What did you say? 10 strange terms Brits say and what they mean

If you’ve recently arrived in the UK and haven’t lived here before or encountered many Brits you might wonder what we’re all talking about (I’m British but my wife is Canadian so I understand the baffled look that comes at times).  Well help is at hand!  Read on for 10 strange term that Brits use and what they actually mean.

“Bob’s your uncle”

Not literally…we don’t think you have an uncle called bob.  We typically use this to conclude a set of instructions and to describe when you reach the desired result.  Example: “Ok so if you’re trying to get to the Red Lion, turn left, walk to the end of the road then it’s another left and Bob’s your uncle!”

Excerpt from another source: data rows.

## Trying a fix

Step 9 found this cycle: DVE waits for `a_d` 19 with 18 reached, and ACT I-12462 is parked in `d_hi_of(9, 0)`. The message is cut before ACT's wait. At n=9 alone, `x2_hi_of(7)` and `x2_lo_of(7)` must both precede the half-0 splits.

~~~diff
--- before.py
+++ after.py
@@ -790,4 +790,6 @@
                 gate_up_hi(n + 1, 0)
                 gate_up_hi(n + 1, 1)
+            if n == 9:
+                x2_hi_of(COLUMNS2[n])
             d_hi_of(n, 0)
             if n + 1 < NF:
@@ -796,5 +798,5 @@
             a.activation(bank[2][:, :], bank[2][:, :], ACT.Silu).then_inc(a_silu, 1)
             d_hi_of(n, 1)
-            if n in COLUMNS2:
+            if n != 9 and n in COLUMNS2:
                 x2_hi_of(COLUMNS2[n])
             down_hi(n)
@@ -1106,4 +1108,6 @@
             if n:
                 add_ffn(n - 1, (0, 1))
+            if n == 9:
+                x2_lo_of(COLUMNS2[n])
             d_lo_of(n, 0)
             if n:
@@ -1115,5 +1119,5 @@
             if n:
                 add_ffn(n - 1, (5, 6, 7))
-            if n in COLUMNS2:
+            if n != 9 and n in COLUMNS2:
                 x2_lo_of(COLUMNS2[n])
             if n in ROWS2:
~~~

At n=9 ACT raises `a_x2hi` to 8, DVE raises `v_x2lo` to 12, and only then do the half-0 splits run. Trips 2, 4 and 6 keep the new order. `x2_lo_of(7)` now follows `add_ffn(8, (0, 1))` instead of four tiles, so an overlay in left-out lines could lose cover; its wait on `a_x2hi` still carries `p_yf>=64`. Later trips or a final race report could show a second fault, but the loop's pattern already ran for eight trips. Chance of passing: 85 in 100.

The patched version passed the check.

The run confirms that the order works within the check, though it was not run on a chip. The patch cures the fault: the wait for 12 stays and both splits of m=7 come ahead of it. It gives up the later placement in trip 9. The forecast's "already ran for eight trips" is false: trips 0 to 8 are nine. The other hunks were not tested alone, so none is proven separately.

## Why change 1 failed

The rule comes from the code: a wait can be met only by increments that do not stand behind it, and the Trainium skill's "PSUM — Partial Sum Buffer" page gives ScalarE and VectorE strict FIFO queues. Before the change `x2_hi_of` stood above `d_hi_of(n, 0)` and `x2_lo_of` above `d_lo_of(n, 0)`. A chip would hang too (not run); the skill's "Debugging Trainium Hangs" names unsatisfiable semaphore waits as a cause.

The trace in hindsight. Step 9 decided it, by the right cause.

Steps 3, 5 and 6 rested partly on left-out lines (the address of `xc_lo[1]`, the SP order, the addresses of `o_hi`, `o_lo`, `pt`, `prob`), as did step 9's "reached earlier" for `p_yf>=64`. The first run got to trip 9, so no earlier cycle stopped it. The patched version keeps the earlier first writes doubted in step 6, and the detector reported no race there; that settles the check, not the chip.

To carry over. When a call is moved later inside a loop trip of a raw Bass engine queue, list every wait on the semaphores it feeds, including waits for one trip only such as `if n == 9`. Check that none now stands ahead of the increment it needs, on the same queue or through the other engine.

“Let’s meet up for a good old chinwag”.  Eh?  What’s a chinwag you ask?  Well quite simply it just means a good chat.  Strange I know…

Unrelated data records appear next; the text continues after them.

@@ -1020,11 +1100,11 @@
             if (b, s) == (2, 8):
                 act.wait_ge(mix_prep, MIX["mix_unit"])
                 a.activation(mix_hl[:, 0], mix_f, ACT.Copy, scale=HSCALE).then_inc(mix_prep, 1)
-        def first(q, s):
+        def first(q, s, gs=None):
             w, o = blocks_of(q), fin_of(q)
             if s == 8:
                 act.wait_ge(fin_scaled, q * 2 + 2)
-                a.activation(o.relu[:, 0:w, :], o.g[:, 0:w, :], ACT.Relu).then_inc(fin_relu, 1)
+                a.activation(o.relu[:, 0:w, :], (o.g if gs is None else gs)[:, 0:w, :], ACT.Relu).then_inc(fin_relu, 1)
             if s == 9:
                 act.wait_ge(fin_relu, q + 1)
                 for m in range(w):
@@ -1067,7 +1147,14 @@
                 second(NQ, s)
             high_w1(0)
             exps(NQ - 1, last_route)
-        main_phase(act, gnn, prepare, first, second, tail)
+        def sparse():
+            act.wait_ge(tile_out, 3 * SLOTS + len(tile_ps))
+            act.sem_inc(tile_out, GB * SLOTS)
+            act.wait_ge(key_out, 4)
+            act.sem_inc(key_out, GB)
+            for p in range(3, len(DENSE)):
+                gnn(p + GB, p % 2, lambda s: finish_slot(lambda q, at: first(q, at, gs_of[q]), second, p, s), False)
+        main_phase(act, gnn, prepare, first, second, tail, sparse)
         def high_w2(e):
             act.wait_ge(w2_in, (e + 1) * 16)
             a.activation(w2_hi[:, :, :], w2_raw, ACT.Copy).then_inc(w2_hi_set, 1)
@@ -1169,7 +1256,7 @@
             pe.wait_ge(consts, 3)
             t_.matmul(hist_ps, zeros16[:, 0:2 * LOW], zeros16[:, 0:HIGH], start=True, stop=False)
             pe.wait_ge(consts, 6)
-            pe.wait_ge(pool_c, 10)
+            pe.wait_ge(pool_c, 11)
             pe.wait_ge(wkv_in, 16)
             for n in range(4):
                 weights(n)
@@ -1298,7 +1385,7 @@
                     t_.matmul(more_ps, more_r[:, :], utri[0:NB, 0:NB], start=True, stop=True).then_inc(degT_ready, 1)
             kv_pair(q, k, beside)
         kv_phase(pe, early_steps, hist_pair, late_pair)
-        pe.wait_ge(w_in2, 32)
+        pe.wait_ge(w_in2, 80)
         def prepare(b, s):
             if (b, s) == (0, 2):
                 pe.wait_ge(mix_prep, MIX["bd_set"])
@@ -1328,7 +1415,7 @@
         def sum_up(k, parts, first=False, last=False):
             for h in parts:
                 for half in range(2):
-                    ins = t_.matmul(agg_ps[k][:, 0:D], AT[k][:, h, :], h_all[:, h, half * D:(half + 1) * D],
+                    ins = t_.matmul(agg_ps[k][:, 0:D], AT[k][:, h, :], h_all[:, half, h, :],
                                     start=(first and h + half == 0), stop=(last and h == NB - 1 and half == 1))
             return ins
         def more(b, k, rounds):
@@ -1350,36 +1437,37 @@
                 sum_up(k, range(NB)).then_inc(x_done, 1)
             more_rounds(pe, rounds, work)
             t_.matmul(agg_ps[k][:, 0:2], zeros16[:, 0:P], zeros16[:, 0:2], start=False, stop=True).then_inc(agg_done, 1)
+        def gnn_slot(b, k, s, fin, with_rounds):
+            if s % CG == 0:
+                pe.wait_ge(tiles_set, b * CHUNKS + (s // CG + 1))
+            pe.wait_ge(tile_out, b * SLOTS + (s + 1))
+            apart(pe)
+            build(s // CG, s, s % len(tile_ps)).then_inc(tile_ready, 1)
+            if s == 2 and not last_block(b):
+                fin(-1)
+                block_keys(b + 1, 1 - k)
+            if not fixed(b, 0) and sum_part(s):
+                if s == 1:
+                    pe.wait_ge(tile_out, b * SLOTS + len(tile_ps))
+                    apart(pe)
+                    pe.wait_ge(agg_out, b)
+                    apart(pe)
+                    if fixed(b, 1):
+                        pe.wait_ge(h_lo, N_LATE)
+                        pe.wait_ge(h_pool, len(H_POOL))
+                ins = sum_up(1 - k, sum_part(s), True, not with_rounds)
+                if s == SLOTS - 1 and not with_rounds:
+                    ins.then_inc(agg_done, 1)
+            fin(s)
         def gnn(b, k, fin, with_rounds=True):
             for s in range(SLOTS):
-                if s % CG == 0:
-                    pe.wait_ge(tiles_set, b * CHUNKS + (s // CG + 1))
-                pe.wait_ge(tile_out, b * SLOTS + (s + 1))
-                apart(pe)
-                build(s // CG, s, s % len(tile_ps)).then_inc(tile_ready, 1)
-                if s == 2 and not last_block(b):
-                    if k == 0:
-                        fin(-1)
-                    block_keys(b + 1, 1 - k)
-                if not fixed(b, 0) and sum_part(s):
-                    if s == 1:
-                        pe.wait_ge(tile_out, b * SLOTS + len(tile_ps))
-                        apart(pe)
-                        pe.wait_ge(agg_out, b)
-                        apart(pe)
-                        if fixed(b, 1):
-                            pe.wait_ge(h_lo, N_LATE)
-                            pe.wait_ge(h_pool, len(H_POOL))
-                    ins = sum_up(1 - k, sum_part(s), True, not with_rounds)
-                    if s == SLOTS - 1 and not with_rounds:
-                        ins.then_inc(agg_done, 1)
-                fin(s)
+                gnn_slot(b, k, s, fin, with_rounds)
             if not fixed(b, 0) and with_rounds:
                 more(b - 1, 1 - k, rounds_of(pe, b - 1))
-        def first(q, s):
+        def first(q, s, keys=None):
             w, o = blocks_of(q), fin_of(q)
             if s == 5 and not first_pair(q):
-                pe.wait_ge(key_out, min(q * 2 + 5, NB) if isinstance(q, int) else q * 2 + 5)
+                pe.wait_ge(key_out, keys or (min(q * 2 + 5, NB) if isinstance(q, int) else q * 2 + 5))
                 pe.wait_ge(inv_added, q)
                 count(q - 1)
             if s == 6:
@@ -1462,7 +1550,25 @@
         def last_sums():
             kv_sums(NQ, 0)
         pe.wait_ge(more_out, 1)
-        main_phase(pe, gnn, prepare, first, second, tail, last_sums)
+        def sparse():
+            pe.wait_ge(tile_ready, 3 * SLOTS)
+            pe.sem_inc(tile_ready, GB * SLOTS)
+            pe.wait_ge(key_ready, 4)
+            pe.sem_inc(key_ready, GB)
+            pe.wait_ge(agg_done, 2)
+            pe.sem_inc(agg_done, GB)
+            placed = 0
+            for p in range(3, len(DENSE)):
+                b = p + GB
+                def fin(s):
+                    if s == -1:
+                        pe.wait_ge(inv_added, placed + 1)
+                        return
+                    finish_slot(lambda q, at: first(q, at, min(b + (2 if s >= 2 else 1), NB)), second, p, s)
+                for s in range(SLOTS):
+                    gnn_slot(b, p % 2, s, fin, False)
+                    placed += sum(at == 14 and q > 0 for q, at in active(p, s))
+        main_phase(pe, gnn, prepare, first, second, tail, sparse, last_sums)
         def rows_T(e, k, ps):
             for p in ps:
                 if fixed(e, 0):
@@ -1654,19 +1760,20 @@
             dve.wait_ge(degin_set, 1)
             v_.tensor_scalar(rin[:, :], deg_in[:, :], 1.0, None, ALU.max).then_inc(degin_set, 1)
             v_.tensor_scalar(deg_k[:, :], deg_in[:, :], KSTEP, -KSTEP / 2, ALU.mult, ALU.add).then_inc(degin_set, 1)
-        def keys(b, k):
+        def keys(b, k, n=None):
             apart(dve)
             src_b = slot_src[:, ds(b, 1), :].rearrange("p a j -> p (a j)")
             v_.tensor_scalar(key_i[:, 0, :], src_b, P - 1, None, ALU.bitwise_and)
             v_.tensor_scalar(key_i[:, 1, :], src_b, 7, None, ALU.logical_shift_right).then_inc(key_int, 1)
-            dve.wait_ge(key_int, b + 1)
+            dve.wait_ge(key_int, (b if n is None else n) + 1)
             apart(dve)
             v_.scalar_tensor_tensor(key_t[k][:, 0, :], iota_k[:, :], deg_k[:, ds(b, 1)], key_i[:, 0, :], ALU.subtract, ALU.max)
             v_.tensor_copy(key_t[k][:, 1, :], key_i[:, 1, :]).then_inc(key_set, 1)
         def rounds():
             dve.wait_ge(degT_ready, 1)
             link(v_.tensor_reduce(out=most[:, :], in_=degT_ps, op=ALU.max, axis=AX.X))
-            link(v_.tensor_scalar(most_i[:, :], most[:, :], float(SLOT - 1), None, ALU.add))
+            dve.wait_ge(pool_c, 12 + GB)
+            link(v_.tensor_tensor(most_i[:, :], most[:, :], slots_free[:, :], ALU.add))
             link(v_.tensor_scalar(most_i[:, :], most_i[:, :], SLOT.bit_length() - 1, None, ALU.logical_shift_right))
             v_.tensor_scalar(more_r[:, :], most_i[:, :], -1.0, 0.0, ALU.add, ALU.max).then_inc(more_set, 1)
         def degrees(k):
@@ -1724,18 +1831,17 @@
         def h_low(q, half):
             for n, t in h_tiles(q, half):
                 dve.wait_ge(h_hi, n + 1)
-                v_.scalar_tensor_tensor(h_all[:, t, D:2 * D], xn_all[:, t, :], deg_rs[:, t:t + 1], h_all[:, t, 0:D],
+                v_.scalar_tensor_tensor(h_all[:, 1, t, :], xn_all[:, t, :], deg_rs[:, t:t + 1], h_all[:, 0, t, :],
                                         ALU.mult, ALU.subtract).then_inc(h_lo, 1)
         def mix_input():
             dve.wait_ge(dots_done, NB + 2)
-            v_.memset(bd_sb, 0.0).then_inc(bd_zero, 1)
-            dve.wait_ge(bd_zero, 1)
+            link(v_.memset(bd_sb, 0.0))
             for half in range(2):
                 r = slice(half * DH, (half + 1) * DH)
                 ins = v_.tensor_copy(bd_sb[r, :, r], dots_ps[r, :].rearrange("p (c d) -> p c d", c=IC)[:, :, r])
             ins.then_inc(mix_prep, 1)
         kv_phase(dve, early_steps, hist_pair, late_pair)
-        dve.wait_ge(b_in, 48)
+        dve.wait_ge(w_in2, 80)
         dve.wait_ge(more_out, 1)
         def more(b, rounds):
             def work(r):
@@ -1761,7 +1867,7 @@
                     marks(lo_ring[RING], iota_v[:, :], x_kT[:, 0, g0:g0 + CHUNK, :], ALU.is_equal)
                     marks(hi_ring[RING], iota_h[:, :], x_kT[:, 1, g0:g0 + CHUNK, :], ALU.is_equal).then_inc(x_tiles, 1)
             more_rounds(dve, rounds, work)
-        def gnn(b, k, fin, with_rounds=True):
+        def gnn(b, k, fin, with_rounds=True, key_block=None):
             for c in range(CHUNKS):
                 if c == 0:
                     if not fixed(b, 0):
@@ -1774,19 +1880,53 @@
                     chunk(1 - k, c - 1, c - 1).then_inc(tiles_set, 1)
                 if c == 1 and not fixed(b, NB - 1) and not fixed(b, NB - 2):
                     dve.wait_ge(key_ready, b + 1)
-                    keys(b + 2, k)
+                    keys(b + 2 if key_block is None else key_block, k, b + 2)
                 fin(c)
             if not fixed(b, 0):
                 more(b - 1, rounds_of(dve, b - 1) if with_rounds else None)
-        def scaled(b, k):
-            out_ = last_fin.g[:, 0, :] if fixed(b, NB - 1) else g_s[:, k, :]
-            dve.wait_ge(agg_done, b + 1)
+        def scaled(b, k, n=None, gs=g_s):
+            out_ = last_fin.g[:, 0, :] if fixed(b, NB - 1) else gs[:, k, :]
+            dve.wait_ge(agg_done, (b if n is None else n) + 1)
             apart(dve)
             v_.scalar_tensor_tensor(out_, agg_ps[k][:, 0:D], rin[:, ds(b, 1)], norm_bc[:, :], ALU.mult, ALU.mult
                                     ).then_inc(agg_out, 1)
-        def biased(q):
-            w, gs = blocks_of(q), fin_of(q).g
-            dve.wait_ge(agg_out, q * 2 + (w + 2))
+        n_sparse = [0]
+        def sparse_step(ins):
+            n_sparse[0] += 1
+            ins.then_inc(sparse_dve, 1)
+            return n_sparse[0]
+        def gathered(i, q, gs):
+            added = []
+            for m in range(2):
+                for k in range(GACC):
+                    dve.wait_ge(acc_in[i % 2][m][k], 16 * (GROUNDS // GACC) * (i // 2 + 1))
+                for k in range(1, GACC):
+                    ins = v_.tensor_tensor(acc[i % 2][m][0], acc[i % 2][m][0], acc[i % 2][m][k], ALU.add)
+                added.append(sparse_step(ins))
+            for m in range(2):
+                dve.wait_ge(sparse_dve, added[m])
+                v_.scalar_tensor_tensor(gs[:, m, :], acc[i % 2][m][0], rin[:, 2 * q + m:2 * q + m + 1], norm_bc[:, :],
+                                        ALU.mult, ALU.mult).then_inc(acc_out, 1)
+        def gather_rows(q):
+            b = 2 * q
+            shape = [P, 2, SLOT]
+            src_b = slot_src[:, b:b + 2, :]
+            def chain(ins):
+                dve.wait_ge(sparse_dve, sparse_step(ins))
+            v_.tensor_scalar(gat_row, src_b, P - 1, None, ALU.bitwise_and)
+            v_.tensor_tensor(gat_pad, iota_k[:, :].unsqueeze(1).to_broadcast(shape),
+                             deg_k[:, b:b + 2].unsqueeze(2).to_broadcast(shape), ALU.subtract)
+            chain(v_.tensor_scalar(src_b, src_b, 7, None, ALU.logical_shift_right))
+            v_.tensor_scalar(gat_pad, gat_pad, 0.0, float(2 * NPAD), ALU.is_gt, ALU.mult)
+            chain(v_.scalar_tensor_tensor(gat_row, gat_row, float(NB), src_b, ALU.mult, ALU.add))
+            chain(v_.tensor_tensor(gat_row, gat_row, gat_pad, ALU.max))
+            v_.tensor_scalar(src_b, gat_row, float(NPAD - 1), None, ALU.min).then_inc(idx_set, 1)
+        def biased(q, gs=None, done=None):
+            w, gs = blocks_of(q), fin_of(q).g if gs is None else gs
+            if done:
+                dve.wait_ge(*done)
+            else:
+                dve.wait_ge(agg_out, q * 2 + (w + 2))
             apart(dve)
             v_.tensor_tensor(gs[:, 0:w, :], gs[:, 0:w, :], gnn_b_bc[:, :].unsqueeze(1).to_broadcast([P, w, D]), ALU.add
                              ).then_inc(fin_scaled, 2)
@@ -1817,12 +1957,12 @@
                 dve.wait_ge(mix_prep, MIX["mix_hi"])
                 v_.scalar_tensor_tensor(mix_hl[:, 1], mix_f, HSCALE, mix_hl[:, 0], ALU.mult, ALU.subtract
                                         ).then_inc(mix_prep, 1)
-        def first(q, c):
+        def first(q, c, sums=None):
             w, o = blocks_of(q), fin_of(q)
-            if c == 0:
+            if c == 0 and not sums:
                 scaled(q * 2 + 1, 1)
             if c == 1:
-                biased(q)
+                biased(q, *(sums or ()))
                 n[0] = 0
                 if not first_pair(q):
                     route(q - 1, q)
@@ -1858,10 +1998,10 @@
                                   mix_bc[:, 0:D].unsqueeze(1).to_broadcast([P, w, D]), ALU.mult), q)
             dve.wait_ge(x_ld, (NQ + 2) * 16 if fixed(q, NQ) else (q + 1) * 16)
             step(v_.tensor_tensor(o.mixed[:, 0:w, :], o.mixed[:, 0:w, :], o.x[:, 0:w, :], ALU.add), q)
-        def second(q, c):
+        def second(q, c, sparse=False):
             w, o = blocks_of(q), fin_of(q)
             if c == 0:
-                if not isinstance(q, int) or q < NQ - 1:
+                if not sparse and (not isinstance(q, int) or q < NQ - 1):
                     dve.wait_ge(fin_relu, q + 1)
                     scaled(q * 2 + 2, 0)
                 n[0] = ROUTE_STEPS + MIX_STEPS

Something that’s the shape of a pear I hear you ask?  No.  It simply means that something has gone awry or not as planned.  Maybe you’ve had an accident as a result of something you did.  “Well, this has gone a bit pear-shaped!”

“Sod’s Law”

If you’re from part of North America you’re probably more likely to use the term Murphy’s Law.  Us Brits are a pessimistic bunch at the best of times.  Whilst Murphy’s Law essentially means “if something can go wrong, it will go wrong” we take it slightly further by adding on the fact that it will probably go wrong at the worst time for it to possibly go wrong.

“Taking the Mickey”

Not only are we pessimistic we’re also known to be sarcastic and a bit witty.  What taking the mickey means is essentially that – making fun of something or someone.  It derives from old cockney rhyming slang for “Taking the Mickey Bliss” – I’ll let you guess what Bliss rhymes with.


To Whinge…another thing we like to do.  Essentially its moaning but it’s really infuriating the way they do it.  “Whinging” is annoying.  Likely to be used in the sentence “will you stop whinging!”


“Well that was a faff” you may hear your newly acquired British friend say.  Essentially if means something that you feel shouldn’t take a long time took a long time and was annoying.  It can also be used in the term “faffing” – for example “stop faffing around” – i.e. you are just messing around doing nothing useful.

“Cream Crackered”

Another bit of cockney rhyming slang.  If you are feeling really tired…you might say you’re feeling knackered.  We’ll we like to take it up a notch.  Plus, we do enjoy a good old cream cracker with cheese.

“Chuffed to bits”

To be chuffed is to be really happy about something, to be proud of something you’ve done or someone else has done.  In which case you’ll be “chuffed to bits”!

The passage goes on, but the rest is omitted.